Exercise aim:
Could you return every line of the material that contains the word "landing"?

= = =

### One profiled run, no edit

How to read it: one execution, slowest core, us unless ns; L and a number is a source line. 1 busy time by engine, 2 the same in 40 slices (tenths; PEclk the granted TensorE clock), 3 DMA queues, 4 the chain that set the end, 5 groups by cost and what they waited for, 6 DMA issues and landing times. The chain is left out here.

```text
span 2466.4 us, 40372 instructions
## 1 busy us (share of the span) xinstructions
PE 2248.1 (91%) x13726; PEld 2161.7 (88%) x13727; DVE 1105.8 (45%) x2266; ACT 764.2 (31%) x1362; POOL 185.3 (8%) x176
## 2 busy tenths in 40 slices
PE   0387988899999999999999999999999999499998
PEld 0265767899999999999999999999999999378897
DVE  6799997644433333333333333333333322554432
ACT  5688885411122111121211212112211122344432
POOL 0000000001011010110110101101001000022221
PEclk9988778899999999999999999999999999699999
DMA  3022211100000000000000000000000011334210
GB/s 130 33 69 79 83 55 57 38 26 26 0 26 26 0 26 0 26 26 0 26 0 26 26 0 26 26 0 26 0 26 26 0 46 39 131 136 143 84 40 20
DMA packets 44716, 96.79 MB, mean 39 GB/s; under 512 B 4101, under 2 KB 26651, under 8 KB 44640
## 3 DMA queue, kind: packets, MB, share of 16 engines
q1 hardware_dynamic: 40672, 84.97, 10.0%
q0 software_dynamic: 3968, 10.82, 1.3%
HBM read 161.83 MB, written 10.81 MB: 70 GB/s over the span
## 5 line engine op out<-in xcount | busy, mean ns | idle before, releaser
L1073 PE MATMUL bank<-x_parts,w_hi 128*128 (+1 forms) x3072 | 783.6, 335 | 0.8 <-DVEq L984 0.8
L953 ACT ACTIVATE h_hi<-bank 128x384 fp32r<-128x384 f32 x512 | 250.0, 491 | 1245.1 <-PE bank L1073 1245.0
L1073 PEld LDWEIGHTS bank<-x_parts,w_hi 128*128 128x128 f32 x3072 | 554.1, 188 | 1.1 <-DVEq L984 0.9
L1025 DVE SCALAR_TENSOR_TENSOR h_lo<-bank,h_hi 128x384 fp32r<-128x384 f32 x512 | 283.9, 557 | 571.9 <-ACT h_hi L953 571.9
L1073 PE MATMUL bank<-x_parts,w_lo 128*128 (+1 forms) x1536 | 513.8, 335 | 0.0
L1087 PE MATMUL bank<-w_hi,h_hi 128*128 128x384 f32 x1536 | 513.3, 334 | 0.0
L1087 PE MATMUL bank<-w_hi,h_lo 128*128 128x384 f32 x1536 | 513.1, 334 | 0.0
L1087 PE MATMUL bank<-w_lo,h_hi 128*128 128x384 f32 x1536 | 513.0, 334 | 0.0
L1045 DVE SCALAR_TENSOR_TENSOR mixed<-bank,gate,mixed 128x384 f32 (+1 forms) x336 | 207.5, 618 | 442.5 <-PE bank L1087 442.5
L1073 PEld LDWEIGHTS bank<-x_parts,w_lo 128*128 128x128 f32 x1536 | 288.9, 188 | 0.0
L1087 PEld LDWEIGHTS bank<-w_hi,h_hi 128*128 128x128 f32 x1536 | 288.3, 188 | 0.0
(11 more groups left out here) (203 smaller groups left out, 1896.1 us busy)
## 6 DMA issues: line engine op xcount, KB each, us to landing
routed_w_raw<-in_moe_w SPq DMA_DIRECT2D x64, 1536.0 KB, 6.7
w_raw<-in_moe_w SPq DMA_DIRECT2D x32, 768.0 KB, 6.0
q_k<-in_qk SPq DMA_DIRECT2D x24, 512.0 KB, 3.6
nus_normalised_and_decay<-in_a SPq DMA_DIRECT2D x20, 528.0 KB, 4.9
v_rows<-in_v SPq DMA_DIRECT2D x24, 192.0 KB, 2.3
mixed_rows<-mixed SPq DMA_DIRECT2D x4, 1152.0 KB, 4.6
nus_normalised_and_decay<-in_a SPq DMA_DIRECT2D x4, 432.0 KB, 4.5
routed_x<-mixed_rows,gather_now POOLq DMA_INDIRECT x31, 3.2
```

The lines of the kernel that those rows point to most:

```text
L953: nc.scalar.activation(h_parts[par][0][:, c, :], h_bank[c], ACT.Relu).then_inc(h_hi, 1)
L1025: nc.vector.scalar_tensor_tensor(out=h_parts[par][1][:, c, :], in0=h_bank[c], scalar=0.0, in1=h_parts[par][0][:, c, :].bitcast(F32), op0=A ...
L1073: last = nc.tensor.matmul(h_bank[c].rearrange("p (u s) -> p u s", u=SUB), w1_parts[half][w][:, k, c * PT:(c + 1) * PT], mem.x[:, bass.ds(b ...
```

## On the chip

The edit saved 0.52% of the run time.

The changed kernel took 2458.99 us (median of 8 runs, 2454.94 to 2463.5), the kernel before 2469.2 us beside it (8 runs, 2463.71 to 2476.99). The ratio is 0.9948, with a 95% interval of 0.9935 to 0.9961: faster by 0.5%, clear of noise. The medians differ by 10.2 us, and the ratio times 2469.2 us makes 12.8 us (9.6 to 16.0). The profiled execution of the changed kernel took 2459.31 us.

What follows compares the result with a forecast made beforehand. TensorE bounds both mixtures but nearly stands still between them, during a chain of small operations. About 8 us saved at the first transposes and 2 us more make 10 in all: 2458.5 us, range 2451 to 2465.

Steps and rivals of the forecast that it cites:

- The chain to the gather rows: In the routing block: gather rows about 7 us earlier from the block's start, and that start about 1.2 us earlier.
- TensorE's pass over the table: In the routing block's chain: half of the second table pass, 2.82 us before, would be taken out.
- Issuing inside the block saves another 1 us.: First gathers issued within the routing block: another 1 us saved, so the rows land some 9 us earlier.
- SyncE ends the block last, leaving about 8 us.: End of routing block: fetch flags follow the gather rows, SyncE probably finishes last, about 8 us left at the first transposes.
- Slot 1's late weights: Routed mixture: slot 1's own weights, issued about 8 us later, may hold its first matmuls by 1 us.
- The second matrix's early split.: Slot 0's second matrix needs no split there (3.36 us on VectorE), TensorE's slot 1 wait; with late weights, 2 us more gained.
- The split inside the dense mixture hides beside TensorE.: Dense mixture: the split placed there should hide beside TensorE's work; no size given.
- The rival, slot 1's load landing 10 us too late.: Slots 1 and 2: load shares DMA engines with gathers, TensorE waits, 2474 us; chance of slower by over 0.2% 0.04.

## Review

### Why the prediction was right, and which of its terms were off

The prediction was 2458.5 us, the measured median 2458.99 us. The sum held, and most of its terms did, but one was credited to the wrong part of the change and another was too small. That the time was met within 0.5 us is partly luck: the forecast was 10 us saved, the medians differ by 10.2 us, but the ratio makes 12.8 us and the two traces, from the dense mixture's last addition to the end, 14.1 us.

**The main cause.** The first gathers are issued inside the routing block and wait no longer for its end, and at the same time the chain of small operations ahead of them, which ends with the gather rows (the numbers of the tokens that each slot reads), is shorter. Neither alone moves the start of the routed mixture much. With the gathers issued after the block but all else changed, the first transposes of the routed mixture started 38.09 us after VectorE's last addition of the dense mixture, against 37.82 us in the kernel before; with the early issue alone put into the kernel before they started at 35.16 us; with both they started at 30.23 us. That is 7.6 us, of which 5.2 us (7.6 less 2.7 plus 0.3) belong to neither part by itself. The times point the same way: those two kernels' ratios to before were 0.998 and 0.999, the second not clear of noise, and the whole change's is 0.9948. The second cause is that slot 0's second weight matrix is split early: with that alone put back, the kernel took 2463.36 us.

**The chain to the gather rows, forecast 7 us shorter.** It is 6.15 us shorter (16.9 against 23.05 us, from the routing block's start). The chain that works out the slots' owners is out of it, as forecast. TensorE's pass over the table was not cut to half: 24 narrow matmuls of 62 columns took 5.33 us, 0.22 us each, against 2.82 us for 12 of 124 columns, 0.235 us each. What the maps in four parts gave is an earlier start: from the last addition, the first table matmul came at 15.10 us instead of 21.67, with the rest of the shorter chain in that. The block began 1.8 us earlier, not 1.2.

= = =

Solution below:
How to read it: one execution, slowest core, us unless ns; L and a number is a source line. 1 busy time by engine, 2 the same in 40 slices (tenths; PEclk the granted TensorE clock), 3 DMA queues, 4 the chain that set the end, 5 groups by cost and what they waited for, 6 DMA issues and landing times. The chain is left out here.
## 6 DMA issues: line engine op xcount, KB each, us to landing
- The rival, slot 1's load landing 10 us too late.: Slots 1 and 2: load shares DMA engines with gathers, TensorE waits, 2474 us; chance of slower by over 0.2% 0.04.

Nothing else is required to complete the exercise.